You win some, you lose some
It’s not all sunshine and Faygo over in the Rust Belt, however. As part of the restructure, Fiat Chrysler announced that it would be laying off 1.3k workers at a plant in Illinois. That plant is the home to Jeep Cherokee production. Cuts at the factory are designed to align production and demand both within the US and globally.
Pedal to the metal
Fiat Chrysler isn’t the only automotive giant jonesin’ for a deal. Volkswagen has announced that it will invest around $1.7B in Ford’s Argo self-driving car unit. The move would make VW and Ford equal joint venture partners in the endeavor for EVs.
Auto companies have been hopping into bed together as of late in an effort to share the burden of massive investments needed to stay relevant as the world shifts away from its fossil fuel dependence. Yes, even diesel, VW.
TOO DAMN HIGH
The Senate Finance Committee had one message to Big Pharma companies yesterday: lower drug prices. The collective response from the respective CEOs of Pfizer, Merck, and AbbVie among others was a Randy Jackson-esque, “that’s a no from me, dawg.”
The SFC questioned companies as to why drug prices in the US are twice as high as those in other advanced countries. Further, the Committee challenged the companies’ claims that higher profits were put to use for research and development of new medicines.
Of course, pharma bros aren’t the only ones to blame …
Here’s a breakdown of the current pharma distribution system, which highlights a clusterf*ck of insurance companies, pharmacy benefit managers (PBMs) and a complicated (and lucrative) manufacturer rebate system.
Some execs went as far to suggest to the Senators that the aforementioned PBMs and insurance companies are driving prices up. According to the panel of CEOs they need to keep prices high in order to ensure tantalizing rebates for the PBMs which are in turn more likely to carry/recommend their drugs.

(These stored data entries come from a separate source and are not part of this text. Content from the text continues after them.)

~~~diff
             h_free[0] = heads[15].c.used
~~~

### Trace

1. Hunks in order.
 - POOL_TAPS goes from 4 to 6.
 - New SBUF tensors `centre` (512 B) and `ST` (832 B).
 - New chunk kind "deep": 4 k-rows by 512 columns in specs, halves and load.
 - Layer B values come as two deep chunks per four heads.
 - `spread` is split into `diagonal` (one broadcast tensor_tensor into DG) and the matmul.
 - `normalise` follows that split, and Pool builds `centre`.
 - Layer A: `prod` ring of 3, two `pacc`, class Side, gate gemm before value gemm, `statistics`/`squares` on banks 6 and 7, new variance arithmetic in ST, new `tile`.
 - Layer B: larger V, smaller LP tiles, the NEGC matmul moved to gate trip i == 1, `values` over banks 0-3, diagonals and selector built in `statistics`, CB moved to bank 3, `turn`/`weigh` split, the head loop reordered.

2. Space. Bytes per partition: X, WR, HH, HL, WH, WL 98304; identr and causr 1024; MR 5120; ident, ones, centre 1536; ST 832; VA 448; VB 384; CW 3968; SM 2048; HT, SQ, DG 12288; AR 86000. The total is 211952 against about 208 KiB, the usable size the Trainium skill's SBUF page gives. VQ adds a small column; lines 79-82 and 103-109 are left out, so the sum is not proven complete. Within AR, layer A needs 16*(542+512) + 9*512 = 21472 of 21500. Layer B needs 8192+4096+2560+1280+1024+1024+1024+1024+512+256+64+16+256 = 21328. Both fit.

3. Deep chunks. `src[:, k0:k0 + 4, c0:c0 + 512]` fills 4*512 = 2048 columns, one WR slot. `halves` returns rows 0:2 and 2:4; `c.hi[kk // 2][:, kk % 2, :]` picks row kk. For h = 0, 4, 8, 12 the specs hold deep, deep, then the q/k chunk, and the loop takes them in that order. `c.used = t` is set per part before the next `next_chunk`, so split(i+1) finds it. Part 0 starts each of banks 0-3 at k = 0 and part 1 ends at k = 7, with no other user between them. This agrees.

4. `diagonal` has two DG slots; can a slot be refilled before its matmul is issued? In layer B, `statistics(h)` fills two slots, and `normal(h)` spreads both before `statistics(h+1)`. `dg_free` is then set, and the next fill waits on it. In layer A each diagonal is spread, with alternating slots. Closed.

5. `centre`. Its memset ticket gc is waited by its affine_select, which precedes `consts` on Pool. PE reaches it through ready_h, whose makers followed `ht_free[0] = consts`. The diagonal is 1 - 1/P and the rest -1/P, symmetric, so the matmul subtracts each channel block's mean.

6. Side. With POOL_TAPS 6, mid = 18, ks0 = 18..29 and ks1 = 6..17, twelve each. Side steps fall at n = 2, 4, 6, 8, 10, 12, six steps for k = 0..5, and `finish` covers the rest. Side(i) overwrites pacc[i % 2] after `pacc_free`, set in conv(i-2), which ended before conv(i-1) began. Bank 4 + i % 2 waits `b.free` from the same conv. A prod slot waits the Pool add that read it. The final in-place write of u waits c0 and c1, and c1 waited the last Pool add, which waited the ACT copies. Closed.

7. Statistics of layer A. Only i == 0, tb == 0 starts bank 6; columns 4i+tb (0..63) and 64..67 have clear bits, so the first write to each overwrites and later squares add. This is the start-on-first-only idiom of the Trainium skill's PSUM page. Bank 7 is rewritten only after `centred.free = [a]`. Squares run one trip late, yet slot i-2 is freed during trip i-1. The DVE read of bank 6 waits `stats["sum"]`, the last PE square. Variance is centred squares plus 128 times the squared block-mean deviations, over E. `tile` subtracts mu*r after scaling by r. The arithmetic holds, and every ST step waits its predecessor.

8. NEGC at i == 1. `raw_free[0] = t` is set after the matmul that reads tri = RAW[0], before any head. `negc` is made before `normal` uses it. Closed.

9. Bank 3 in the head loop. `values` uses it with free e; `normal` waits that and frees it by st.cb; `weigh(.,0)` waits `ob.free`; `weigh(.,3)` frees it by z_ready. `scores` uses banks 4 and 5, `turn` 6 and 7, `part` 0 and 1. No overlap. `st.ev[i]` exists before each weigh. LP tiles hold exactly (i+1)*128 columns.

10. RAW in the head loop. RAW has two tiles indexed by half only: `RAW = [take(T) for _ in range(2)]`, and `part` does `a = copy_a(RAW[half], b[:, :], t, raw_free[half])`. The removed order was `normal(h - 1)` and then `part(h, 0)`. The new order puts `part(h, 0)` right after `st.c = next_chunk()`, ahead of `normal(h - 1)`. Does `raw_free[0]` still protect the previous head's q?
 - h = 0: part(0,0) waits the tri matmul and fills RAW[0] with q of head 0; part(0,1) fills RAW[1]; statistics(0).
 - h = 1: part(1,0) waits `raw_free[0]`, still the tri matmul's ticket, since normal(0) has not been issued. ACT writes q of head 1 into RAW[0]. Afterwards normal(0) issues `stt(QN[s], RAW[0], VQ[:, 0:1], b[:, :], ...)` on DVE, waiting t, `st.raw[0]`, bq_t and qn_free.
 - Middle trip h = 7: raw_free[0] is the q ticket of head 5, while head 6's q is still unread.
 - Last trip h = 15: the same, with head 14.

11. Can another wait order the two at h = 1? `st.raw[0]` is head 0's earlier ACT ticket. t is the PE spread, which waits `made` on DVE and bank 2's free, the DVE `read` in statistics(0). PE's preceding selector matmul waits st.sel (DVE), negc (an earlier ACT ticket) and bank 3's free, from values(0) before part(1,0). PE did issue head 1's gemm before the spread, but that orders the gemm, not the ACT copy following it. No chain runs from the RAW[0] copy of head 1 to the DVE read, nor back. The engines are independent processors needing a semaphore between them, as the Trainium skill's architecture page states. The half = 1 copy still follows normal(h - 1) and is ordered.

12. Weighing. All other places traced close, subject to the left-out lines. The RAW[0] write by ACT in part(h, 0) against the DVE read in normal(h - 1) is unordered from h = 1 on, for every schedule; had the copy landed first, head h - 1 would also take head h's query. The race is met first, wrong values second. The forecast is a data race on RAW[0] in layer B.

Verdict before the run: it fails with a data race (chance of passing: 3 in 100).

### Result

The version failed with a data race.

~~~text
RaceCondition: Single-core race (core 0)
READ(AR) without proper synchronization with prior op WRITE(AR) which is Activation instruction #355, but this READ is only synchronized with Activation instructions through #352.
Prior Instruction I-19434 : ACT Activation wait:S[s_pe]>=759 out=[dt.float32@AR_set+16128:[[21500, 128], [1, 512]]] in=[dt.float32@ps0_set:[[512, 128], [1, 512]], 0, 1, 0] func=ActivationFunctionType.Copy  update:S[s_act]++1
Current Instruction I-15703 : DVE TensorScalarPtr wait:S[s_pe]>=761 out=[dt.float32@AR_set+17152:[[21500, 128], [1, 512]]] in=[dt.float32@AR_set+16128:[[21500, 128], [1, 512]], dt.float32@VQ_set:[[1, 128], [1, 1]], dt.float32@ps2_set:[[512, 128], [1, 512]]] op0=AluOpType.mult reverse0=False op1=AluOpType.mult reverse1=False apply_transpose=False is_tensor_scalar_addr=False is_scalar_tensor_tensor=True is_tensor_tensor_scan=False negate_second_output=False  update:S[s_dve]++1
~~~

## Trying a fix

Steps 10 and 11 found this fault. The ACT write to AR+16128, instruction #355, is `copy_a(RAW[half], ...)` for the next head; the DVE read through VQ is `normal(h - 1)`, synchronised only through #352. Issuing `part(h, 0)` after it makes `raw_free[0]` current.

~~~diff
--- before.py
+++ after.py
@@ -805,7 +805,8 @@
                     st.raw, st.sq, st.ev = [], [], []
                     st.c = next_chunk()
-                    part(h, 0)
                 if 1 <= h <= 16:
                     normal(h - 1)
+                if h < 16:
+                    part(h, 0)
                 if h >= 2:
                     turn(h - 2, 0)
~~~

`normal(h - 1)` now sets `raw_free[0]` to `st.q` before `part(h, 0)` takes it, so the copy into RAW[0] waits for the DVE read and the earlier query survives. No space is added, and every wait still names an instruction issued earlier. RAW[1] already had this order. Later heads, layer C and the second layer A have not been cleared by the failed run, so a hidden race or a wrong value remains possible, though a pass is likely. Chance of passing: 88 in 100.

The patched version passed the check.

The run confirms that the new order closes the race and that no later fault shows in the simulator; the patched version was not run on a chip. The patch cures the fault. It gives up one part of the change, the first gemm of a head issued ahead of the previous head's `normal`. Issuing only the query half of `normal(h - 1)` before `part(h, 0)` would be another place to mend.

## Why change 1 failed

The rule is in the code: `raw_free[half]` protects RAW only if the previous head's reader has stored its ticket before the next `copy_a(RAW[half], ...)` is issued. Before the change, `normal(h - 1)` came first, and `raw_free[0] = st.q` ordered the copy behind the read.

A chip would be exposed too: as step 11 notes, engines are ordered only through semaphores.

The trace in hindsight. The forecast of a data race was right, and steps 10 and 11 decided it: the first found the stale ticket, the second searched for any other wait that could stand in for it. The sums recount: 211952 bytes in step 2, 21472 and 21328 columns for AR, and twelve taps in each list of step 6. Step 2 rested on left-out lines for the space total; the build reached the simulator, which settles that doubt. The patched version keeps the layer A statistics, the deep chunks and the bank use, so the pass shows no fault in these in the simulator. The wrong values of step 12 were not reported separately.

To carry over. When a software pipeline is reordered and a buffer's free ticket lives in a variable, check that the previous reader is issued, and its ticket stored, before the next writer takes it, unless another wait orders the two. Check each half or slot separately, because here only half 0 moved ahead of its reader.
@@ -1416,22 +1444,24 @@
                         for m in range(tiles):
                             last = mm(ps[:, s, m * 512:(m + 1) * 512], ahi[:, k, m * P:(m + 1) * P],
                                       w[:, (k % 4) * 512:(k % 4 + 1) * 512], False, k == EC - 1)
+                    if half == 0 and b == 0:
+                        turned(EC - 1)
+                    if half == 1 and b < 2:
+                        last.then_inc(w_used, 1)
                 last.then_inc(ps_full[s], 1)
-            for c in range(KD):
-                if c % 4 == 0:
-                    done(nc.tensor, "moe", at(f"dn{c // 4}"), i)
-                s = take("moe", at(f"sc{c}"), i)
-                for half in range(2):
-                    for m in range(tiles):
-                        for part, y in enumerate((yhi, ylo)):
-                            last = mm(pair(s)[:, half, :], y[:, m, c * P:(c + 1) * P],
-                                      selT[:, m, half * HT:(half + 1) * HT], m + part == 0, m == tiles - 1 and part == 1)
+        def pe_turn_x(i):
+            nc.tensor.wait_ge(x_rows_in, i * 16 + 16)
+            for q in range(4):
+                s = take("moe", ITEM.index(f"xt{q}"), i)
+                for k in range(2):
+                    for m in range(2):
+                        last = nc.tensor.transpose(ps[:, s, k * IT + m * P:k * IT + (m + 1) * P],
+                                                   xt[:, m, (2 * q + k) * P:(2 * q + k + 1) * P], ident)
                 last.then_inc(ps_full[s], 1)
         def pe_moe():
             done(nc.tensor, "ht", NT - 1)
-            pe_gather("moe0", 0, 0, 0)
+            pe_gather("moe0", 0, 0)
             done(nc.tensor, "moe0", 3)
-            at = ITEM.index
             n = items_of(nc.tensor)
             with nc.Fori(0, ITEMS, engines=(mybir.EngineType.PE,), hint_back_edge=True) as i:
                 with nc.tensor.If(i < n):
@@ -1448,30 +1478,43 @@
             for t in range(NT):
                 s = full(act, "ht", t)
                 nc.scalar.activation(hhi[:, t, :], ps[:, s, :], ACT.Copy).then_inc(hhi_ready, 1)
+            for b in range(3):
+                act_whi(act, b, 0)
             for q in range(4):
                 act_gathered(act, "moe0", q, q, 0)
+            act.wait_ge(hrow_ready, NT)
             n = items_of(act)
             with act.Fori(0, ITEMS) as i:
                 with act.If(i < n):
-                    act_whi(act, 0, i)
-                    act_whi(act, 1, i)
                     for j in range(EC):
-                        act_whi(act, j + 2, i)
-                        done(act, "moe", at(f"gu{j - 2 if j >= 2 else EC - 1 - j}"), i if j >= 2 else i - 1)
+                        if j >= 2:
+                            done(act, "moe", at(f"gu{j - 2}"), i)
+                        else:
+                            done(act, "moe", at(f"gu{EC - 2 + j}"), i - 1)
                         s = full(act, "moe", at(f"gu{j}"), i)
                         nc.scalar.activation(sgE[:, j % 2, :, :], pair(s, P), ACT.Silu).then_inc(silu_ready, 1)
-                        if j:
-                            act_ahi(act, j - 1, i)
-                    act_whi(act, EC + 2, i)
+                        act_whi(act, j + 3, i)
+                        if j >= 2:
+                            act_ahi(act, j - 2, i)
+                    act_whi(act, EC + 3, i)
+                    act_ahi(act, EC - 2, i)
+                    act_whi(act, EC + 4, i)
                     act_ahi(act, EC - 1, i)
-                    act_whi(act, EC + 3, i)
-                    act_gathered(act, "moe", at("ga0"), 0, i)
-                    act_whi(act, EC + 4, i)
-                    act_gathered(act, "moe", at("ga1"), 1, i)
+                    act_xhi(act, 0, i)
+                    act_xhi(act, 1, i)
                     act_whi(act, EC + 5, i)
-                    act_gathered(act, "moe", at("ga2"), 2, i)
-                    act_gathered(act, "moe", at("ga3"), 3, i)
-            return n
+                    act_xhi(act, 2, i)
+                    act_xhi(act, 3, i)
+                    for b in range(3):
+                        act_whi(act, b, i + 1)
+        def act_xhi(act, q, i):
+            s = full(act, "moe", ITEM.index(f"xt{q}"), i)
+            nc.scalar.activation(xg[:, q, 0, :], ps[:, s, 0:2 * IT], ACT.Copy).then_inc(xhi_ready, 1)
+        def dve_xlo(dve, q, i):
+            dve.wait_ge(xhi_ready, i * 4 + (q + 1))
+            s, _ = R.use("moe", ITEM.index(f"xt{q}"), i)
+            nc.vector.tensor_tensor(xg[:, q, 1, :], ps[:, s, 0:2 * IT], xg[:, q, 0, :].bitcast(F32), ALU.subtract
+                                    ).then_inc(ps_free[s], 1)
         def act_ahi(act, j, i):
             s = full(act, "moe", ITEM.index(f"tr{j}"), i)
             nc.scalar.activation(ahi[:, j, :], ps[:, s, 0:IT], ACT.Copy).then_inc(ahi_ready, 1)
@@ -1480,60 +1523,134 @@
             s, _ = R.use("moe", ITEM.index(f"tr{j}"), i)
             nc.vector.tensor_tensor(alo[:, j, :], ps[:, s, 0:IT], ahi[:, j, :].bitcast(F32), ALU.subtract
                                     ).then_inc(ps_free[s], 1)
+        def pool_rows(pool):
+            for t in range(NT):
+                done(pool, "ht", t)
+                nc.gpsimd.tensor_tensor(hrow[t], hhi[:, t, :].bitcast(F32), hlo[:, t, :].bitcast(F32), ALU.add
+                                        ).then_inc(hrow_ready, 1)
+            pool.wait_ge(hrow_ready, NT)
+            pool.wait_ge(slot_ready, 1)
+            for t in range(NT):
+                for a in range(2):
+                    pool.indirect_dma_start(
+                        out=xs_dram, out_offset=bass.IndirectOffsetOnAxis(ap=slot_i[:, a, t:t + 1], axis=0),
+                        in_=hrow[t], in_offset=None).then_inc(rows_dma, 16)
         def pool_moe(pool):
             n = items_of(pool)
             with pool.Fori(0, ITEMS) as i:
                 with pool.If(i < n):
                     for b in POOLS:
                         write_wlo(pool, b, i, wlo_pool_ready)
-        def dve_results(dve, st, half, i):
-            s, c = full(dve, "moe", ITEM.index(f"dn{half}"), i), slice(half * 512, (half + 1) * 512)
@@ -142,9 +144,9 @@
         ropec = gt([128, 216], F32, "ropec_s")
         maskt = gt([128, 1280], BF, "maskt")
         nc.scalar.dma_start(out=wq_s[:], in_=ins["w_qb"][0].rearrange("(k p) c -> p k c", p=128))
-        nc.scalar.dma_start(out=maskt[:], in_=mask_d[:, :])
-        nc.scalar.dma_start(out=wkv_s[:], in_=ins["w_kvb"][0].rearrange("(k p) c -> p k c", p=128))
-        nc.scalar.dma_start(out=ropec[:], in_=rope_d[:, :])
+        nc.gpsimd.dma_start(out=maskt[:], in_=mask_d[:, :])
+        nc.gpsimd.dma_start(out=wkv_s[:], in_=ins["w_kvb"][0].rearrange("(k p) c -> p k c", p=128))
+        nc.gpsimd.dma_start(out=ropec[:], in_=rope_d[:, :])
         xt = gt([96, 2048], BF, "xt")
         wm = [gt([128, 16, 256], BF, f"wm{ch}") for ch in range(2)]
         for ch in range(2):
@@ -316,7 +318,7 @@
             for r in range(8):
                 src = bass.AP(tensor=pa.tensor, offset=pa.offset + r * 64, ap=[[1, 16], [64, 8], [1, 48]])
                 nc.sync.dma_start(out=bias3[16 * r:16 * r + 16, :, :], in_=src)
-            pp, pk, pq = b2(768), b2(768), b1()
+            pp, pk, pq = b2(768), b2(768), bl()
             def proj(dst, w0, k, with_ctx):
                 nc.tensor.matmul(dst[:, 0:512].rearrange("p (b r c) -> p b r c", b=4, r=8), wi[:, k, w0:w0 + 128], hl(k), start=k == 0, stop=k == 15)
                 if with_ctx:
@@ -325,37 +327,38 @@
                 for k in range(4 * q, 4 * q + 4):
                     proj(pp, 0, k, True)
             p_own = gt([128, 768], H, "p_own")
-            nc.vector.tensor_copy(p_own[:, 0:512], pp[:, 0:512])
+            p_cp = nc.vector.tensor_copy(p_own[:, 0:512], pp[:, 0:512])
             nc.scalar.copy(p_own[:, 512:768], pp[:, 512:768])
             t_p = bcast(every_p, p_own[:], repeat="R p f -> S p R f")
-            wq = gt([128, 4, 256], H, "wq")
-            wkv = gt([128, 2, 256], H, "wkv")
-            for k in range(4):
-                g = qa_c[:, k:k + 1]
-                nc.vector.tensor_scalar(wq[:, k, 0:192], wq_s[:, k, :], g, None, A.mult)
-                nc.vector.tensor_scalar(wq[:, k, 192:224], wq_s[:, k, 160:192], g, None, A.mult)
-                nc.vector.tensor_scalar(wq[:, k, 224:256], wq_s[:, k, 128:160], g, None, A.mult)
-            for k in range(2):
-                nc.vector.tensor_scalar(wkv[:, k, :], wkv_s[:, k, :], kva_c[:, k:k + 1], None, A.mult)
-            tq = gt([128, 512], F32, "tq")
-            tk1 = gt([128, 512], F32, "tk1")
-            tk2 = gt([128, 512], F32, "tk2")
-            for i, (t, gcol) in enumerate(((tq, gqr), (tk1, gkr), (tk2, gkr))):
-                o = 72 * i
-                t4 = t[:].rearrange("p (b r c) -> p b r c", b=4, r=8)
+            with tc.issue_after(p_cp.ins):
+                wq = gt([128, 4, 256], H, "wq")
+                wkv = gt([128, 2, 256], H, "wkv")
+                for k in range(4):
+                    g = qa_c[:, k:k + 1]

Forcing drug companies to keep Medicare prices low is another point cited by drugmakers. The manufacturers need to compensate for that lost revenue elsewhere (read: the general public). Thanks, grandma.
Thanks, but no thanks
The bottom line? Drug companies don’t plan on reducing prices … unless of course, Johnny Law forces them to do so via legislation.
IN OTHER NEWS
- Jerome Powell took to Capitol Hill to deliver his semiannual testimony to a Senate Committee. His prepared remarks preached patience while hinting at slowing economic growth. Markets were “meh” about the entire affair, little moved during Jerry Interest Rate’s time on the hot seat.

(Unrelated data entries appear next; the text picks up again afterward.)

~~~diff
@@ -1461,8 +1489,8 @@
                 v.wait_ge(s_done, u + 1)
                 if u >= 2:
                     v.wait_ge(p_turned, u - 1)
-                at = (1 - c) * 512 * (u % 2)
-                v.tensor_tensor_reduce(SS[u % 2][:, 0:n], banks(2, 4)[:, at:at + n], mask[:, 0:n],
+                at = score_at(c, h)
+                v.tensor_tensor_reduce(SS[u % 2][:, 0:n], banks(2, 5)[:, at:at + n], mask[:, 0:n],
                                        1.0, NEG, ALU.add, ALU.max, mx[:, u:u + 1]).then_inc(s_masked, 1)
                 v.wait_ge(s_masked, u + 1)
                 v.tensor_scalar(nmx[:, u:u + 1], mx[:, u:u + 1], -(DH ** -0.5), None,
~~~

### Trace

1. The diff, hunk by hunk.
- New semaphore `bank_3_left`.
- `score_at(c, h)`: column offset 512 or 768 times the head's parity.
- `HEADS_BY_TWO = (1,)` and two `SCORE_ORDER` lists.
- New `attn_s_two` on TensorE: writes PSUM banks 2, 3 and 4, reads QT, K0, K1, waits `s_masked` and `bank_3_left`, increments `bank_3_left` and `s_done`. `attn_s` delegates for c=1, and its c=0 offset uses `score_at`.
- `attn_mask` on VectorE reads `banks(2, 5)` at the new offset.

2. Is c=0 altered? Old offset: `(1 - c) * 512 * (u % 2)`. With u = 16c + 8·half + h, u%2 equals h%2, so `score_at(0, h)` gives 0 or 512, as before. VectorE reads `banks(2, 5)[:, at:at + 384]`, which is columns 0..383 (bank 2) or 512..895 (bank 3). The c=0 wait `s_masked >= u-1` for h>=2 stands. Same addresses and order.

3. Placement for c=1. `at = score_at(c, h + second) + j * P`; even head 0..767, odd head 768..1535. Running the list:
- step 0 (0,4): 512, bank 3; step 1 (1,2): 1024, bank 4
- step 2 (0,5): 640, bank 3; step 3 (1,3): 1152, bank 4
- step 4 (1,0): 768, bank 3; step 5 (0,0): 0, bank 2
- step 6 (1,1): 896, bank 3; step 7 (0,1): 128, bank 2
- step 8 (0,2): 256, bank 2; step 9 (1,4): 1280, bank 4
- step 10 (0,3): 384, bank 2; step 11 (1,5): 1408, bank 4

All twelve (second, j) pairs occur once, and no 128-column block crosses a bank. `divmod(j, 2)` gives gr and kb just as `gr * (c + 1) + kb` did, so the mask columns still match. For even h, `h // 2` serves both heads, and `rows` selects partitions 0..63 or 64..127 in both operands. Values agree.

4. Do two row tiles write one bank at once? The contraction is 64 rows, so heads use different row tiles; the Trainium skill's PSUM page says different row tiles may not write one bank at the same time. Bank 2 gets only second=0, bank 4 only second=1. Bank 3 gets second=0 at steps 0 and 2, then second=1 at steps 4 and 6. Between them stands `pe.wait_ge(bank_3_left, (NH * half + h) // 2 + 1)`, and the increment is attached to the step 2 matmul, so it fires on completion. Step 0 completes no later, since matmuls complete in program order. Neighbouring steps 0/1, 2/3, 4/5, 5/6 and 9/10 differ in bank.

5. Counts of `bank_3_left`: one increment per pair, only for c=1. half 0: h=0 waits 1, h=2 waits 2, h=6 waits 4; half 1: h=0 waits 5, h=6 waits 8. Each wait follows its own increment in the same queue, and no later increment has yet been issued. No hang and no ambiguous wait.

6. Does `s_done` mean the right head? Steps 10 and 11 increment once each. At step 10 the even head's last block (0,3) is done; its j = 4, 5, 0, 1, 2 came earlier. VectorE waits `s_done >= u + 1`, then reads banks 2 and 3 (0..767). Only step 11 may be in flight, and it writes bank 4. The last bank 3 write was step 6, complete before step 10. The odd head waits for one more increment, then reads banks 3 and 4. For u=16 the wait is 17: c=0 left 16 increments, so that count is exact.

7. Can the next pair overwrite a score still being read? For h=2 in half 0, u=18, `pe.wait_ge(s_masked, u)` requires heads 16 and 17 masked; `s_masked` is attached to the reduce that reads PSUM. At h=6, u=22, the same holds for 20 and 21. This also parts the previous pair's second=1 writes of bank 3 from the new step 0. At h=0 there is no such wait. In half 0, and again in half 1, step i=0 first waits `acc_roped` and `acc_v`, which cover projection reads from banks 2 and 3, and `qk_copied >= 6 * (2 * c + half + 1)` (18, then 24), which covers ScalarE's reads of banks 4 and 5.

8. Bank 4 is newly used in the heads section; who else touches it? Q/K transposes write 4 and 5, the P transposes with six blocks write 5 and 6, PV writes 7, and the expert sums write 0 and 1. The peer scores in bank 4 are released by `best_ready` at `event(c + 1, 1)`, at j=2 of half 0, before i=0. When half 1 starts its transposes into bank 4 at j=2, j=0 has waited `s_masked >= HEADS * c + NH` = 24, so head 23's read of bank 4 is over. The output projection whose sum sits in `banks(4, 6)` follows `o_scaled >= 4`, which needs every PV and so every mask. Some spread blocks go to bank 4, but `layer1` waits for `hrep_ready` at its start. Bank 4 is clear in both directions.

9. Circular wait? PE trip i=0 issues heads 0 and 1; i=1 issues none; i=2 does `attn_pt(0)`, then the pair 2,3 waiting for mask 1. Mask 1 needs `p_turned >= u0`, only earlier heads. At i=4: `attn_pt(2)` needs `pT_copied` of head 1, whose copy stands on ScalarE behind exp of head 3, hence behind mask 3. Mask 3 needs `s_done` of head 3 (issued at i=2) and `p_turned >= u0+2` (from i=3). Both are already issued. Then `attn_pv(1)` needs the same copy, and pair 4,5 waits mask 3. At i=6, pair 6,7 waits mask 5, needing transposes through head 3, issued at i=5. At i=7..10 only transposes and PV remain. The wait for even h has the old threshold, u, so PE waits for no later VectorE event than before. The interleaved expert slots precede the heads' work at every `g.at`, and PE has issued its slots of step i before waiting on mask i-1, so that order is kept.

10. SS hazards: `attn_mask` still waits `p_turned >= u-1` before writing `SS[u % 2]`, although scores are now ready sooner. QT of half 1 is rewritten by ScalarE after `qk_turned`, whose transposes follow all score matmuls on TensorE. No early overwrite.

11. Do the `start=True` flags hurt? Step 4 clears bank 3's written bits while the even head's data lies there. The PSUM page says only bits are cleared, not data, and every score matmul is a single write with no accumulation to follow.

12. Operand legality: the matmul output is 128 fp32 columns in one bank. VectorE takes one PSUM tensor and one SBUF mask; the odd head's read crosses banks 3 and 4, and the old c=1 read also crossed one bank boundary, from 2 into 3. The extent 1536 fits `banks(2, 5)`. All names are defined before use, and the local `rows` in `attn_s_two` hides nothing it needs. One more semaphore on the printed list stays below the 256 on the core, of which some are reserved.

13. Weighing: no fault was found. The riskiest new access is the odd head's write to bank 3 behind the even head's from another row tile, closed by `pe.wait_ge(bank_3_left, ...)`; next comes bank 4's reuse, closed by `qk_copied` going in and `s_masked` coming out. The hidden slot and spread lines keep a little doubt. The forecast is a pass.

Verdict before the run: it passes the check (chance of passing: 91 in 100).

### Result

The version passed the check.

- SoFi is having itself a week. A day after the Robinhood killer announced two zero-fee ETFs, it announced plans to dip its toe into the world of cryptocurrencies via a partnership with Coinbase. This partnership, which is slated for Q2 of this year, will allow consumers to check prices of various cryptos and purchase the digital currencies should they feel like pissing away their new worth.
- “Did someone say cheap(er) ETFs?” – Mortimer Buckley, probably. Vanguard is cutting fees on ten of its ETF offerings. The ETFs have a combined asset value of $176B, with the largest portion coming from the $63B Vanguard FTSE Emerging Markets ETF. Vanguard will also decrease fees on some 43 of mutual funds.
- Macy’s is trimming the fat from its management ranks, cutting roughly 100 jobs thanks to stagnant sales. This restructuring, which coulda save the company $100M per year, is the latest part of a major cost-cutting strategy. It comes on the heels of 2018 that saw the company trim roughly $300M in annual expenses.